どんだけ、碧夜と行きたかったんだよ。碧夜のことなんか無視して、俺の誘いなんて断ればよかったのに……。


「なぁ、かすみ」


俺はかき氷を食べる手を止めた。

乙女心も分からないし、そもそも、かすみにそんなものがあるのかすら怪しい。でも、今、かすみが不機嫌なのは、俺が誘ったからだろう。そう、原因は、俺なんだ。

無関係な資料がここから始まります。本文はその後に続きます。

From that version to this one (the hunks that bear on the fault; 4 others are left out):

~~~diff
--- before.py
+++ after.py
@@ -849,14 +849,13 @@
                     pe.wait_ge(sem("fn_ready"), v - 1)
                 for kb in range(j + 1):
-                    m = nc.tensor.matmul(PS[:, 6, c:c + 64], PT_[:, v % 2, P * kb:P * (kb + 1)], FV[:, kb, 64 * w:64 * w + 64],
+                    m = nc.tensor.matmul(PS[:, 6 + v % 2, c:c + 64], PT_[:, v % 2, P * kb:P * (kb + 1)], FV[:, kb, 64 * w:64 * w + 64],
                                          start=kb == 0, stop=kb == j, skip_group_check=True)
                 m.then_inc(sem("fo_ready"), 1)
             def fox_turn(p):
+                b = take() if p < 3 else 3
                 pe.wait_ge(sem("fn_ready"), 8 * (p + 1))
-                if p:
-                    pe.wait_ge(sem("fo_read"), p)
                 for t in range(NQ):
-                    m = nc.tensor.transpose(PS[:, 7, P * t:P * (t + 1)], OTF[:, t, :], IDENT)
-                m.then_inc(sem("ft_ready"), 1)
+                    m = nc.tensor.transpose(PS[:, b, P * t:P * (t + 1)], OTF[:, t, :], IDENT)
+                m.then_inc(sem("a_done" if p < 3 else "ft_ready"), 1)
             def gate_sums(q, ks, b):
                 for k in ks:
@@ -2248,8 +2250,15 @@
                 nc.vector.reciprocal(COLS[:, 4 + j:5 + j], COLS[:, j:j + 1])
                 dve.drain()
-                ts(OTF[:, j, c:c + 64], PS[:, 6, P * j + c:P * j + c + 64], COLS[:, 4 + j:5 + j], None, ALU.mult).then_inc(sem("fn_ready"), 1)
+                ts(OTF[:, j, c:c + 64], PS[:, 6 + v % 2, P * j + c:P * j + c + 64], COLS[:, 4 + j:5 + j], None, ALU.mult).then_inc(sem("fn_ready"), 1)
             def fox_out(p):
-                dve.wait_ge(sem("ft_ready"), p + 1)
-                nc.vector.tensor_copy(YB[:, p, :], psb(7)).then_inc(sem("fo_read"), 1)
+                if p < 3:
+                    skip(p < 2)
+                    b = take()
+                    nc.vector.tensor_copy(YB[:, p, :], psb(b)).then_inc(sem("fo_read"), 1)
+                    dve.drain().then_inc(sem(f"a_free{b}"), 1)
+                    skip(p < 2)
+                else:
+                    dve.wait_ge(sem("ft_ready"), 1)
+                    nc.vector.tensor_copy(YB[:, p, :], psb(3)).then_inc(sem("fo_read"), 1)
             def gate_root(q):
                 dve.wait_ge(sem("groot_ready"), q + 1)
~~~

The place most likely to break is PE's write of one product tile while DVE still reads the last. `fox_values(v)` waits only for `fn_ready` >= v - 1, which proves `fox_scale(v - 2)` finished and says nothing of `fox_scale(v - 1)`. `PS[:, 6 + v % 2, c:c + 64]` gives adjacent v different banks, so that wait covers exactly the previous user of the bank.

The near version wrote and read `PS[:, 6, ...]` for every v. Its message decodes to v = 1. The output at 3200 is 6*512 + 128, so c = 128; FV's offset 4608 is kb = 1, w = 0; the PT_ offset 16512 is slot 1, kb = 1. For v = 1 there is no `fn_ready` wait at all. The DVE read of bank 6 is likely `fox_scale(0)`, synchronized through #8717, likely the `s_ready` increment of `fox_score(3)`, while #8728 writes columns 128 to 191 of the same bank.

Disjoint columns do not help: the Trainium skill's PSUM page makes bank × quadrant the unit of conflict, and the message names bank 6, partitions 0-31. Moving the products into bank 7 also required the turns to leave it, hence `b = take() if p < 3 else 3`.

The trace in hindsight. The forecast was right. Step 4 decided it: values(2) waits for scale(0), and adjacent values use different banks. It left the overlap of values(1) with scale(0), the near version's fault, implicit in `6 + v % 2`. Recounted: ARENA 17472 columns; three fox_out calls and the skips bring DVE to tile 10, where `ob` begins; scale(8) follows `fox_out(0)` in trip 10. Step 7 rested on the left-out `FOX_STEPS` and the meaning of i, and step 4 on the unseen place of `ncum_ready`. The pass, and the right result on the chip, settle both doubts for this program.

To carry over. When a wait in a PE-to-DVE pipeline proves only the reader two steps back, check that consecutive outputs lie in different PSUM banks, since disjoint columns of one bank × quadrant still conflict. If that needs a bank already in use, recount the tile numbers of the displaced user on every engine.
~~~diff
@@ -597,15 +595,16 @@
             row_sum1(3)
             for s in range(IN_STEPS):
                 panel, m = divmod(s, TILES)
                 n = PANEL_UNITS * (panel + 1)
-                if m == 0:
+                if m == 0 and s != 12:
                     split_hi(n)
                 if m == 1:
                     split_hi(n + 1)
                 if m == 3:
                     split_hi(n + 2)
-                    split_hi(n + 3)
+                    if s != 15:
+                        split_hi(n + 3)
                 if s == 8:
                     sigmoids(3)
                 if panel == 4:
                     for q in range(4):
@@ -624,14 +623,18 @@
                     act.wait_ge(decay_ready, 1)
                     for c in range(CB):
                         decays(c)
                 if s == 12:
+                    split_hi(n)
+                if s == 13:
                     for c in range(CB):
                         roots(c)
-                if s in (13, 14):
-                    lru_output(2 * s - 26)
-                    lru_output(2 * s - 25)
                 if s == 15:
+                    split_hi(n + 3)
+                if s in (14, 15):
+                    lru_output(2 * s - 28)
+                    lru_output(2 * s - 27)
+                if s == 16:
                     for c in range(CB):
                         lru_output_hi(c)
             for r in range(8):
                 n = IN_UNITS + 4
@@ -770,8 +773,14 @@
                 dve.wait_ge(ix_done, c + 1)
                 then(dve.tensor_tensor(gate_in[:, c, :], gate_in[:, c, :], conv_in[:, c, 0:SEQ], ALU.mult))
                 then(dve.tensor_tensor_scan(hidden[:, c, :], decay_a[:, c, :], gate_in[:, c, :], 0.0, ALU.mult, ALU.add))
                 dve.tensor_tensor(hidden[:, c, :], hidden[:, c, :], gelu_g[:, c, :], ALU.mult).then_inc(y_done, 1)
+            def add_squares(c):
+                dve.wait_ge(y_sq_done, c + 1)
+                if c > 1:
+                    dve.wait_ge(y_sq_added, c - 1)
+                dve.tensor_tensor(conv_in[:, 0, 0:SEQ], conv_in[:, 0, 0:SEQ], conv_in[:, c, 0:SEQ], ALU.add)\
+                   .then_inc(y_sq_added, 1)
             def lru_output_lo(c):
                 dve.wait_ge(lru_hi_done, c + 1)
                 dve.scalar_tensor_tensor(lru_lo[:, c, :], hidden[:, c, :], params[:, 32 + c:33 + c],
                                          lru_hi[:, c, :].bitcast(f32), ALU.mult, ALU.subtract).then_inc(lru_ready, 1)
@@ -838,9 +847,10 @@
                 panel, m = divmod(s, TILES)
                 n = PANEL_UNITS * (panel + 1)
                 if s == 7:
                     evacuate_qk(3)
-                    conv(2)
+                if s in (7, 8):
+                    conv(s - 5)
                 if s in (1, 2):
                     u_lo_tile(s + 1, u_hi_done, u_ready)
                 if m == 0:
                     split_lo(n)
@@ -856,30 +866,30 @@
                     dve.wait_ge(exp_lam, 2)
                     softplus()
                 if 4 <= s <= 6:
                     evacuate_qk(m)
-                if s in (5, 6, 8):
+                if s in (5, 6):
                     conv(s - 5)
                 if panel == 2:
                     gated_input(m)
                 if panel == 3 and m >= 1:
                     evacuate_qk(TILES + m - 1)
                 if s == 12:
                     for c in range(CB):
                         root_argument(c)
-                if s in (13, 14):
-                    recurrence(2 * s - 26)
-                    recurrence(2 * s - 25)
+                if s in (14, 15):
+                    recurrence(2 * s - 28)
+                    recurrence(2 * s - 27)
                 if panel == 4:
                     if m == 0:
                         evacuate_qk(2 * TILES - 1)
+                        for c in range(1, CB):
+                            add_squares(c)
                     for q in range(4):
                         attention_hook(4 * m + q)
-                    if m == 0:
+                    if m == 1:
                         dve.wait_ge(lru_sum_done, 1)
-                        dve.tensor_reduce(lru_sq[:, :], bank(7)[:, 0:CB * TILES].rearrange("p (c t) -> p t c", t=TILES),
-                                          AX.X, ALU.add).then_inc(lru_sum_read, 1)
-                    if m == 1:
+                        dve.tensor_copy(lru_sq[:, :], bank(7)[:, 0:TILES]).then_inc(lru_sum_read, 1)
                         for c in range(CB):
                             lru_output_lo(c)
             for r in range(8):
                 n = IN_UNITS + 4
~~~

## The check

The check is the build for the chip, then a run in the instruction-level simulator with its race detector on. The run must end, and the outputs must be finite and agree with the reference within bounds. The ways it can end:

「ごめんな。無理矢理、連れて来て。本当は、碧夜と行きたかったんでしょ? ほら、明日もここでお祭りあるしさ、明日は、碧夜と2人で……」

「気付けよ、馬鹿澄人」


え?

小さな声だけど、かすみが何か言った。


「鈍感、阿保、馬鹿」


こちらを見ているかすみの両目には、うっすら涙が溜まっていた。


「え……かすみ?」

「い、一緒に2人で来れて」


俺は夢でも見ているのだろうか。


「……嬉しかった」


かすみの頰が赤かった。


「嬉しかった、んだよ……馬鹿」


かすみが、可愛く見えるのは、気の所為だろうか。

溶けた苺味のかき氷が指を伝った。


「……あり、がと……馬鹿澄人」


その冷たさが、今の俺にはちょうどよかった。

ちなみに、湊の幼馴染の、滴と紗奈は、2人でこの祭りに行ったらしいです。畜生。畜生が。羨ましいよ。